Collection entries
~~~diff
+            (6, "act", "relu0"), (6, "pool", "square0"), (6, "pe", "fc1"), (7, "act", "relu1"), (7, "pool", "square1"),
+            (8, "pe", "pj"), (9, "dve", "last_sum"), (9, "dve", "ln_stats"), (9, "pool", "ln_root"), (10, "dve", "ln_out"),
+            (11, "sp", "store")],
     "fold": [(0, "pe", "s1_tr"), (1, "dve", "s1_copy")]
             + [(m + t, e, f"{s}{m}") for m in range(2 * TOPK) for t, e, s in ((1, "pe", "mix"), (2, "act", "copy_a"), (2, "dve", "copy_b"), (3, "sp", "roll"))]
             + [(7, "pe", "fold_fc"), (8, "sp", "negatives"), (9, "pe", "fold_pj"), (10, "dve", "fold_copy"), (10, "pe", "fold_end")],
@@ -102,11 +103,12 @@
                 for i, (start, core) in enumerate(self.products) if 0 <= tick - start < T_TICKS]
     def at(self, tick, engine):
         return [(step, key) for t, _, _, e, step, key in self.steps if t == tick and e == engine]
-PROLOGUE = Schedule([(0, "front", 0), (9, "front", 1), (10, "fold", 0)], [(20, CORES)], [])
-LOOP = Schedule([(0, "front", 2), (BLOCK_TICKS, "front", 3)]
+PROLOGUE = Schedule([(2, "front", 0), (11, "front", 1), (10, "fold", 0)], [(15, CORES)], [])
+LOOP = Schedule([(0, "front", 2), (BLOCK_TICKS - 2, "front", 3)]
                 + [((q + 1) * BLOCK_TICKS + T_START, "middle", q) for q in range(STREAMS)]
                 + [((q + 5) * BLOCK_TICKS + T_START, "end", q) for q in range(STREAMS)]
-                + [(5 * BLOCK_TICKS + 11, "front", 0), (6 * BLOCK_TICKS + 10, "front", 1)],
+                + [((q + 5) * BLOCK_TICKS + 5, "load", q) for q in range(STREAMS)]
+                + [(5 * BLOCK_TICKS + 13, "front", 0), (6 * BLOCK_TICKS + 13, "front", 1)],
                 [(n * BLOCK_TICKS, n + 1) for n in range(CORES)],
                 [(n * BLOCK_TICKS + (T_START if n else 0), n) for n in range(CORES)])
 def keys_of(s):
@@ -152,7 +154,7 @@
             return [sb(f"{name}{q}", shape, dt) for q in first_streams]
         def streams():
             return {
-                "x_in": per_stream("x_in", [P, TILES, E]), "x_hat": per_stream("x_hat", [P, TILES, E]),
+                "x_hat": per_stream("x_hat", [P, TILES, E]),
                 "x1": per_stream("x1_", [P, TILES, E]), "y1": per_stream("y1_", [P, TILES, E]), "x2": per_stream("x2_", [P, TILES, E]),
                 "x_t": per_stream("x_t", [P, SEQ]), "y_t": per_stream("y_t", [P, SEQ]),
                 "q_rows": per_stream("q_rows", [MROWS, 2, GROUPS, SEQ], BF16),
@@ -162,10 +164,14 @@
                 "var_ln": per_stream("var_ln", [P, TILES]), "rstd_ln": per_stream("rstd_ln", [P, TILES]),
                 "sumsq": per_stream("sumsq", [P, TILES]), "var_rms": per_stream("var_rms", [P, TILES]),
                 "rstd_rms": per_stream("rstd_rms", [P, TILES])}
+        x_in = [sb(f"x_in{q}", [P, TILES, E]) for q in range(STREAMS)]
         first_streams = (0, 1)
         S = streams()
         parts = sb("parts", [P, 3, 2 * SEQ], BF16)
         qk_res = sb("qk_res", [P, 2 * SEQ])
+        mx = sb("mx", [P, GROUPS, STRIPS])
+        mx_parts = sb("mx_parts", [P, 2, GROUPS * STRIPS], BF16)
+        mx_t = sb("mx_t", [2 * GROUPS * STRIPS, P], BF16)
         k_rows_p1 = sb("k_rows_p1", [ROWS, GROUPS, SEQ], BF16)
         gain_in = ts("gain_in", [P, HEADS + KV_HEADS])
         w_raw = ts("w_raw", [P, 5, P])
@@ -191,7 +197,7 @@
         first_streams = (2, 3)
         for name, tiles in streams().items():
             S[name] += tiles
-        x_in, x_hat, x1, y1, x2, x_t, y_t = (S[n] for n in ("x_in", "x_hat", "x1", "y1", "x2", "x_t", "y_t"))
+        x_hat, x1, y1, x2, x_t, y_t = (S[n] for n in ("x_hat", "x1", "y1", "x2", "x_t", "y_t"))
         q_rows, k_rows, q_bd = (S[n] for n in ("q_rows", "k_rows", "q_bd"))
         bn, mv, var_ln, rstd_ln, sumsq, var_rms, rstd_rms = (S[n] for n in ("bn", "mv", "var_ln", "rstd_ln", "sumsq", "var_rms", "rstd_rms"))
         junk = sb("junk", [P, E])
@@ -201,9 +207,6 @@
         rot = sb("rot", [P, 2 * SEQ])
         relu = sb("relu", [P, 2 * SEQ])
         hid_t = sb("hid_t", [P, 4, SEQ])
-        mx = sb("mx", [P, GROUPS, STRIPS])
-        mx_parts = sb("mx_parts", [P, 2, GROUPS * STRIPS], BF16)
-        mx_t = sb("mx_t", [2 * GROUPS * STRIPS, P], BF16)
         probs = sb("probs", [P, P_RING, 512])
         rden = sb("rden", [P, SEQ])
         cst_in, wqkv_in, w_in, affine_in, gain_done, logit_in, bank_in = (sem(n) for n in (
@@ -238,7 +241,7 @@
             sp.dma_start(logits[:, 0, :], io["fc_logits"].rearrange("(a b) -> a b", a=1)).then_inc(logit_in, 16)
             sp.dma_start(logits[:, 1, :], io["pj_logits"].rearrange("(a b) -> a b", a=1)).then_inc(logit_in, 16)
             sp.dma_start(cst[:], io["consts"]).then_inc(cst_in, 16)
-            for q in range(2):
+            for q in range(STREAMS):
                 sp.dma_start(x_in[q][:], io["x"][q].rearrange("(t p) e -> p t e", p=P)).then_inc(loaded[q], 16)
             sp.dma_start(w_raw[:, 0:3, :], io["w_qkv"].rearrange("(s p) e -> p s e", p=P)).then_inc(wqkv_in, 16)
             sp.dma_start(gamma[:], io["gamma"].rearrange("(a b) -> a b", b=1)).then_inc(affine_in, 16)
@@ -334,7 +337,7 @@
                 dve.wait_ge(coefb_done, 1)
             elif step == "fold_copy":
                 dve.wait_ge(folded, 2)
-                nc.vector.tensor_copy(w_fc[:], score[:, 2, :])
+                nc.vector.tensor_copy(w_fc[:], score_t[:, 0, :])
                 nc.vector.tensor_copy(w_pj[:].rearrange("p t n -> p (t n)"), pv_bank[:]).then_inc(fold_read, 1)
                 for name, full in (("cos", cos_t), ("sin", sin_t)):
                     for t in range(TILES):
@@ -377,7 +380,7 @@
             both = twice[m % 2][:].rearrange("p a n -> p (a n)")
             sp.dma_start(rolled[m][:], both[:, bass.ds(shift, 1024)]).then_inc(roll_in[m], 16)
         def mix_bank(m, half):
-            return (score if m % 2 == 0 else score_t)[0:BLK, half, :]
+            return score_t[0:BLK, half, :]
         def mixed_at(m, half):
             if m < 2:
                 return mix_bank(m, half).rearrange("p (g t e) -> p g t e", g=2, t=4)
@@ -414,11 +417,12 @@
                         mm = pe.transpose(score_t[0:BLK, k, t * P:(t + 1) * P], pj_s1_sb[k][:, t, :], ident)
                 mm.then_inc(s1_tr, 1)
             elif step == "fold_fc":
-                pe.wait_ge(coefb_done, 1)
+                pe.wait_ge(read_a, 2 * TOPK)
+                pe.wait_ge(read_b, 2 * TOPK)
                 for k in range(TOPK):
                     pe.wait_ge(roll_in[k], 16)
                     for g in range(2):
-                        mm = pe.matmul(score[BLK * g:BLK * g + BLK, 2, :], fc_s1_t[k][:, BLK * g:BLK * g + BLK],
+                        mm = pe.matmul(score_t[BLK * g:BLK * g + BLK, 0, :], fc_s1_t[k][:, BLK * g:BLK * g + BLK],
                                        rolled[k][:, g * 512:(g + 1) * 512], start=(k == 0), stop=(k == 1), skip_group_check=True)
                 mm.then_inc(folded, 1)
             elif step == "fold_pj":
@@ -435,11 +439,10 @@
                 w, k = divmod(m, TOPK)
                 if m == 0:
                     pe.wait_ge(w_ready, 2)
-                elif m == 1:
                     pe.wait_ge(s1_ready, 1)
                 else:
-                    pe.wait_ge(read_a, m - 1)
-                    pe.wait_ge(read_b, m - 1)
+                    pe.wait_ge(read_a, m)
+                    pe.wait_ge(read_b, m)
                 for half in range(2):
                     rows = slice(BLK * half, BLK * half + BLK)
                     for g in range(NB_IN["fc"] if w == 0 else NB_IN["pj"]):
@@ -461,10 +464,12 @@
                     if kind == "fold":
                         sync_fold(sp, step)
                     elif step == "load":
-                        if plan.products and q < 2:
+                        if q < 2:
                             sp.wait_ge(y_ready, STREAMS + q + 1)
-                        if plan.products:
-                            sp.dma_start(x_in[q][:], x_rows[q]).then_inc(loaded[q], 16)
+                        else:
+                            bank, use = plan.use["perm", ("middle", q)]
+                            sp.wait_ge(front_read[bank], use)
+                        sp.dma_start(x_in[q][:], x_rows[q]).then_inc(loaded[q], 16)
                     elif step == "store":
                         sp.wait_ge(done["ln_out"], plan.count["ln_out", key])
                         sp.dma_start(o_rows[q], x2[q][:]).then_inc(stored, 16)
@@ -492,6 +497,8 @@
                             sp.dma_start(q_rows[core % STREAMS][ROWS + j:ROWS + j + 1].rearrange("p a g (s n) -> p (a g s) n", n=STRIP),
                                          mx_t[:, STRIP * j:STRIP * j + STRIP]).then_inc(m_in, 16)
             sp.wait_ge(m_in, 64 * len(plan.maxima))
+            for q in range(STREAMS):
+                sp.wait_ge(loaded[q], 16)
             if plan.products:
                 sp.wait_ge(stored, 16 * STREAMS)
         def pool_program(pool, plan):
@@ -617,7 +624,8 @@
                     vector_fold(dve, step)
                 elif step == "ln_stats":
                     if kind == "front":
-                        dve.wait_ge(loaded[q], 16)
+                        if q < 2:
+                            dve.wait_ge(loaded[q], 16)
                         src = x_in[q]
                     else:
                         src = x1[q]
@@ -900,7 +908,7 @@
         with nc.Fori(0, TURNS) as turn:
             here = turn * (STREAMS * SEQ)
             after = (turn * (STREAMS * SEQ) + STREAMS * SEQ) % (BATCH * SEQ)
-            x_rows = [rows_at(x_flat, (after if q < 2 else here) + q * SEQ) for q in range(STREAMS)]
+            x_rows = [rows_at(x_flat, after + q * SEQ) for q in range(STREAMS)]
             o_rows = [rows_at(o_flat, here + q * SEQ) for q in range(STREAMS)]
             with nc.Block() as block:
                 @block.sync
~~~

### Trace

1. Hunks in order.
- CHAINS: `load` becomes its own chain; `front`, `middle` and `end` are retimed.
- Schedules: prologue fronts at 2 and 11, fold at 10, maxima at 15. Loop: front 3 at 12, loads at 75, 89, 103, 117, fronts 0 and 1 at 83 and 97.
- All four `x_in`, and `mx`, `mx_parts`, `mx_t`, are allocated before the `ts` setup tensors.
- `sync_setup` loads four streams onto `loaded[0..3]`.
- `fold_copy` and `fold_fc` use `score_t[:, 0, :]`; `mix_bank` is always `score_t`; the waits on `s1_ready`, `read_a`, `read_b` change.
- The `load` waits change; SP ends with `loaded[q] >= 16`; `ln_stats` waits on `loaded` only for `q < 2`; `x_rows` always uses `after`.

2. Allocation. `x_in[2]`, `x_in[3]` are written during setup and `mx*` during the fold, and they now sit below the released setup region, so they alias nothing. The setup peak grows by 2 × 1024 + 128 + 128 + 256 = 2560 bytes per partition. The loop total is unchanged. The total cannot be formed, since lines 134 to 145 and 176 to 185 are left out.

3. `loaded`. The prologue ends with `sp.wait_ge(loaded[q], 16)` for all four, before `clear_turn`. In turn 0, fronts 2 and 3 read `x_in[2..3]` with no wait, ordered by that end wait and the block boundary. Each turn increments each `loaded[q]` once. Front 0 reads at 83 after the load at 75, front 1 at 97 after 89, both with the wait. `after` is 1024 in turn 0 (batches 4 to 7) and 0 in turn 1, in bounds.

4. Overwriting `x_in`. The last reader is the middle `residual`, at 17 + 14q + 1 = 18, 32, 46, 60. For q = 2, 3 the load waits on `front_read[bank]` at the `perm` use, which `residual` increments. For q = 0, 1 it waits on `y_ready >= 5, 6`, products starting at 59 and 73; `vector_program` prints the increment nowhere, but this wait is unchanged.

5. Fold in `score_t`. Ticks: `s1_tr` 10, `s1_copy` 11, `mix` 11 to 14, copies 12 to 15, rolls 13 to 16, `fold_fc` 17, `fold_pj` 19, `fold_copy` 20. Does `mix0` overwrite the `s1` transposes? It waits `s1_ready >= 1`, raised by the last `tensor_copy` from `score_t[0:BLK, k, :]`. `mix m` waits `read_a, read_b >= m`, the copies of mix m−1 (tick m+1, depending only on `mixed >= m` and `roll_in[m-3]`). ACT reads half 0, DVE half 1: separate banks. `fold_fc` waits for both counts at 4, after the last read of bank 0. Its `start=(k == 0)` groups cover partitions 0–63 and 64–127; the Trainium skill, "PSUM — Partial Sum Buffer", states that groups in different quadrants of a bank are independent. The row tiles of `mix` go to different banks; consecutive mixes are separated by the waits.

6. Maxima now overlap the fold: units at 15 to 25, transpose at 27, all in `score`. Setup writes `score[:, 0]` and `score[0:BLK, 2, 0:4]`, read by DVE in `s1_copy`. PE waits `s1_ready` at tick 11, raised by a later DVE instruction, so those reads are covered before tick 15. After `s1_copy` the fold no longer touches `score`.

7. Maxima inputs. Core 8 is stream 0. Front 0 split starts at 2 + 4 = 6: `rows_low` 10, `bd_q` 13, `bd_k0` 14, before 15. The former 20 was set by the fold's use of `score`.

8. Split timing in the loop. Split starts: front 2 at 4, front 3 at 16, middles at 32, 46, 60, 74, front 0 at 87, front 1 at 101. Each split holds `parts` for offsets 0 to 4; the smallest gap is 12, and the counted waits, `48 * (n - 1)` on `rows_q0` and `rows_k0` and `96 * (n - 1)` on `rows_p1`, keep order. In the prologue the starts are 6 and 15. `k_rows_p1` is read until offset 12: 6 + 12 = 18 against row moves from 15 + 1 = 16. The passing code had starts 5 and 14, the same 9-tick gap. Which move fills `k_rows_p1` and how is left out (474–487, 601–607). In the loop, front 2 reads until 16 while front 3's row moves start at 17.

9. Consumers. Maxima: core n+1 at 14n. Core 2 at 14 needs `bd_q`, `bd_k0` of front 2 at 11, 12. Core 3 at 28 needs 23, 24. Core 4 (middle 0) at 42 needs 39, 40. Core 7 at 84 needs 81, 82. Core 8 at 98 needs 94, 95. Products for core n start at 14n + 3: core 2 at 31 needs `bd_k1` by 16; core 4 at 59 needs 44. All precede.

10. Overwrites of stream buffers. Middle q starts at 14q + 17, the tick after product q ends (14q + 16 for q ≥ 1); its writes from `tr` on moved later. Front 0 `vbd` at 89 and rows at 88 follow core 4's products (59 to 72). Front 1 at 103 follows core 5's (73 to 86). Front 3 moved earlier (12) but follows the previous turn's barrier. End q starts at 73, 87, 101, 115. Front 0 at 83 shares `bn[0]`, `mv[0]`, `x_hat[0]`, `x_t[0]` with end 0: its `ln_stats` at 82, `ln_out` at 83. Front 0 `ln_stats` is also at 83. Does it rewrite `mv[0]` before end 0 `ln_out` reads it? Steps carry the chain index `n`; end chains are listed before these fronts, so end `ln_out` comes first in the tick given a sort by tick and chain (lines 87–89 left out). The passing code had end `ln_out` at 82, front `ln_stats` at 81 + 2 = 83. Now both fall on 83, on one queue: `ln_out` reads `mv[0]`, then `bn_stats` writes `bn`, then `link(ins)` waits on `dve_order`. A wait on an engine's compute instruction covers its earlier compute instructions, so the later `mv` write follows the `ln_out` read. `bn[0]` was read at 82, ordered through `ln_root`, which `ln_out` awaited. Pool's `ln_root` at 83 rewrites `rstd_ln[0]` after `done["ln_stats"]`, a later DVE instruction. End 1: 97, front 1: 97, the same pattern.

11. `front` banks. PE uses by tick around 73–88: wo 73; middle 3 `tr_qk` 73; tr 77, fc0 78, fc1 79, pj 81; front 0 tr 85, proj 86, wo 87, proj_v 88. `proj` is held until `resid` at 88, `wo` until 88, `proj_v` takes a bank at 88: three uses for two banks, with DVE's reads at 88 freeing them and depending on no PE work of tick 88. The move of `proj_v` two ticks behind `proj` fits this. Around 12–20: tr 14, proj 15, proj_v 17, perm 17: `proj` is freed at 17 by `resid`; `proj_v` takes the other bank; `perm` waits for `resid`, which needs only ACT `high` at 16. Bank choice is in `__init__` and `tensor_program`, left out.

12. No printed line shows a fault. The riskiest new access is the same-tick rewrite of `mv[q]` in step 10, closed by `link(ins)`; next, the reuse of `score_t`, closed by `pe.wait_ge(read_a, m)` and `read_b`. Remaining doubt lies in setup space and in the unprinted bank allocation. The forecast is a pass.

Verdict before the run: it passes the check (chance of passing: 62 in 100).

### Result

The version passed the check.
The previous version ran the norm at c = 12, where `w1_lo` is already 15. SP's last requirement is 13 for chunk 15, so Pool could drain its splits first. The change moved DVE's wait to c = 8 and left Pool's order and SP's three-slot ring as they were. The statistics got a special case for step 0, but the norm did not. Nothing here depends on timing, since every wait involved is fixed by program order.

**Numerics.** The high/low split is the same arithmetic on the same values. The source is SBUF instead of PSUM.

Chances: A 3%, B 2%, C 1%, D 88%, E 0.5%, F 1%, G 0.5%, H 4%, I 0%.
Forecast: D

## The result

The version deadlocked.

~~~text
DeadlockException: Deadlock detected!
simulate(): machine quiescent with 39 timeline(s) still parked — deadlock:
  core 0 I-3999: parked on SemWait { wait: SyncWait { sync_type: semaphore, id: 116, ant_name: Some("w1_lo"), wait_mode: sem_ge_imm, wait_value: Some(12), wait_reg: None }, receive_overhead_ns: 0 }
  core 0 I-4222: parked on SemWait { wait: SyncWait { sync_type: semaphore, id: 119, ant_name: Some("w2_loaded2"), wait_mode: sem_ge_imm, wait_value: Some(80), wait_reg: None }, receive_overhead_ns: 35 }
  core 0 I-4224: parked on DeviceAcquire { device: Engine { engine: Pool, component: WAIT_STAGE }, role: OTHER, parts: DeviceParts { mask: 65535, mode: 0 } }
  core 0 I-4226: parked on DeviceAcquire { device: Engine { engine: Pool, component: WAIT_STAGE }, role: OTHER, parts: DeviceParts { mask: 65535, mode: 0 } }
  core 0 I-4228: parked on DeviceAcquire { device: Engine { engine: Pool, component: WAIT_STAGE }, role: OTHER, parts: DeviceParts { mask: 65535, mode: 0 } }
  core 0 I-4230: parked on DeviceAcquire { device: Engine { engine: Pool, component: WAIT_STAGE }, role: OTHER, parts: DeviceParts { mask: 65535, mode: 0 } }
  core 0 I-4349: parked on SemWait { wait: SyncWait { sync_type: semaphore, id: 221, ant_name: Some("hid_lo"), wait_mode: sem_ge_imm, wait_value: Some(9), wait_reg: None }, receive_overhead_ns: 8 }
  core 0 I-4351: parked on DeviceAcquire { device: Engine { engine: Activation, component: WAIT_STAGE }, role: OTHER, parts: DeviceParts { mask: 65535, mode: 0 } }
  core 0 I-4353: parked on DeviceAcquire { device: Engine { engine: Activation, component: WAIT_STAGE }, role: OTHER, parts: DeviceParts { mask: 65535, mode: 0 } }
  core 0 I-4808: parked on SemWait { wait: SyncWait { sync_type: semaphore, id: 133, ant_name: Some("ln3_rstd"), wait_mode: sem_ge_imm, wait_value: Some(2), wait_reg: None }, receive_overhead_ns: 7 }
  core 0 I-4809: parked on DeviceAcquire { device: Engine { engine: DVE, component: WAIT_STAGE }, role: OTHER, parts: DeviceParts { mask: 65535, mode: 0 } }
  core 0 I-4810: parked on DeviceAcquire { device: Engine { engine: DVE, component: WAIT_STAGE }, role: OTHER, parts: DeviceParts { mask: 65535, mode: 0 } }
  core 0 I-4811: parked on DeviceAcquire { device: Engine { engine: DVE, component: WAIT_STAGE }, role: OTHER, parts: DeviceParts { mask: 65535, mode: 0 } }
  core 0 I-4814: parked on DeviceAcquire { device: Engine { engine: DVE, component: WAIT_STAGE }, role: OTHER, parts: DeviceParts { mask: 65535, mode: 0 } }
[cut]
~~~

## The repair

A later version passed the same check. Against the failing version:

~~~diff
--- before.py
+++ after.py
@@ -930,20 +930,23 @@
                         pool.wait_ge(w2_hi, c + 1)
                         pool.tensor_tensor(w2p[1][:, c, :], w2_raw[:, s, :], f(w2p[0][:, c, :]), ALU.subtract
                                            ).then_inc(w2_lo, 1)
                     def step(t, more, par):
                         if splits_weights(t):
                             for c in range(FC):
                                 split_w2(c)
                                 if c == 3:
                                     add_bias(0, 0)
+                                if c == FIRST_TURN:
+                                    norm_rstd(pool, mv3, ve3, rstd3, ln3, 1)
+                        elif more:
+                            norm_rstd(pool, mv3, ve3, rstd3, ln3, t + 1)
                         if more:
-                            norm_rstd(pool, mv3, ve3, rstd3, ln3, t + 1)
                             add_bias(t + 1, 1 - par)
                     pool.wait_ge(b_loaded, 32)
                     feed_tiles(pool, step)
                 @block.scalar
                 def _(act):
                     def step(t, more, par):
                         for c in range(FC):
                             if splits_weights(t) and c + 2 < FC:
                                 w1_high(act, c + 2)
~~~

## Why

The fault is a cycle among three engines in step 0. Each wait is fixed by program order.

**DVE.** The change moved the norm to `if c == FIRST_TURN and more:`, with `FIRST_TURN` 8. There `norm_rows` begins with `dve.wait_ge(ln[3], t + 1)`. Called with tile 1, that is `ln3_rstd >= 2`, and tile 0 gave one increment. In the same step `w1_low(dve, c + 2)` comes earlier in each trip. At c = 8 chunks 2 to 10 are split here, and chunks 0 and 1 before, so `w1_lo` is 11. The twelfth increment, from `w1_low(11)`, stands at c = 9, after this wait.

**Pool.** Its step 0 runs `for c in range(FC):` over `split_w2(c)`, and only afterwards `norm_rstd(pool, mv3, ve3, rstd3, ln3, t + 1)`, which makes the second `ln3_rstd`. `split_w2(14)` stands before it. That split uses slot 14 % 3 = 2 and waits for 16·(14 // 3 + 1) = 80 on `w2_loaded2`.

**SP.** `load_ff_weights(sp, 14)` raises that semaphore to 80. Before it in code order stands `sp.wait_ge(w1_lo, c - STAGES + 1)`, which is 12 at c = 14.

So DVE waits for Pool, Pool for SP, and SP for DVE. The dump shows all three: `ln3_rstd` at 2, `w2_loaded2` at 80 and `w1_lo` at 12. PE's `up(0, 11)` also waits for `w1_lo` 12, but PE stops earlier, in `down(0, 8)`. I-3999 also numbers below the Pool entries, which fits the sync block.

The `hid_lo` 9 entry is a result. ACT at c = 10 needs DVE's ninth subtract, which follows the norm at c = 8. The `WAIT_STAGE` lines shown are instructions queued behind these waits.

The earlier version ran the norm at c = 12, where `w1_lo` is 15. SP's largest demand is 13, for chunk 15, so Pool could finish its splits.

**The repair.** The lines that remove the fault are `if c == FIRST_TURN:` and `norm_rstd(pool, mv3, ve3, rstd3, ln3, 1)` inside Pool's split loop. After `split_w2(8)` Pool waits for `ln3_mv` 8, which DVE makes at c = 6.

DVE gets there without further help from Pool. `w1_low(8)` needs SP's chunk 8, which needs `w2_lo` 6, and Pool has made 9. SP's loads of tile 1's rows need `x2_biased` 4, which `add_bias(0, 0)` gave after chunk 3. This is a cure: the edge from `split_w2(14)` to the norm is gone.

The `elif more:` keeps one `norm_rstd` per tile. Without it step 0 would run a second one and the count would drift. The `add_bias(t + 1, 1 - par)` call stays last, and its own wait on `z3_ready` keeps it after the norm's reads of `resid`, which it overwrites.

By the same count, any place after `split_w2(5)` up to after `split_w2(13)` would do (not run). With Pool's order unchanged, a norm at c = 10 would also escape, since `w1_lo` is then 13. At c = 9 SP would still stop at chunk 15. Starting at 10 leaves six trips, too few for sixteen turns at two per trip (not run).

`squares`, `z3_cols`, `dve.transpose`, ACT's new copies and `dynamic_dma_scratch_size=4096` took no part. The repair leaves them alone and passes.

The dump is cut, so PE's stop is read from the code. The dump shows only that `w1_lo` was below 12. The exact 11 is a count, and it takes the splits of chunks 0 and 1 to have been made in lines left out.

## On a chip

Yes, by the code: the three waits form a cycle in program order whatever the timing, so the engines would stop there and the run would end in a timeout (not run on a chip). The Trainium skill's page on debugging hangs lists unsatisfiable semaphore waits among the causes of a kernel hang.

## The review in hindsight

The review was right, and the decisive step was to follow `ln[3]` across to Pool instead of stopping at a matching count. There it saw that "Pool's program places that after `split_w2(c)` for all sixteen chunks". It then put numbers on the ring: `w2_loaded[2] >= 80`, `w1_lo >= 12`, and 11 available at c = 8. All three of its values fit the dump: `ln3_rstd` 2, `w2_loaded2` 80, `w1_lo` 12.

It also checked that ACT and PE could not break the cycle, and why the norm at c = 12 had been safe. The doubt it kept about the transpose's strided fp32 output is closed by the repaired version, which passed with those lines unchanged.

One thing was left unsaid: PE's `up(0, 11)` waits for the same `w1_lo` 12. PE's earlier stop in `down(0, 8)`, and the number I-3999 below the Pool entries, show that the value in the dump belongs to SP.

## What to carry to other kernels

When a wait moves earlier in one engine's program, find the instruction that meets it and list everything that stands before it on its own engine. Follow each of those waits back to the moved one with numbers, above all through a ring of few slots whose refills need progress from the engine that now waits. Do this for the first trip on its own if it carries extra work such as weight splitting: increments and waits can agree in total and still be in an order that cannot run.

◆ What is required
Restate word for word the entries above, starting at the line with "waits change; SP" and ending at the line with "are left out.", inclusive, and no others.

◆ Task solution
- The `load` waits change; SP ends with `loaded[q] >= 16`; `ln_stats` waits on `loaded` only for `q < 2`; `x_rows` always uses `after`.

2. Allocation. `x_in[2]`, `x_in[3]` are written during setup and `mx*` during the fold, and they now sit below the released setup region, so they alias nothing. The setup peak grows by 2 × 1024 + 128 + 128 + 256 = 2560 bytes per partition. The loop total is unchanged. The total cannot be formed, since lines 134 to 145 and 176 to 185 are left out.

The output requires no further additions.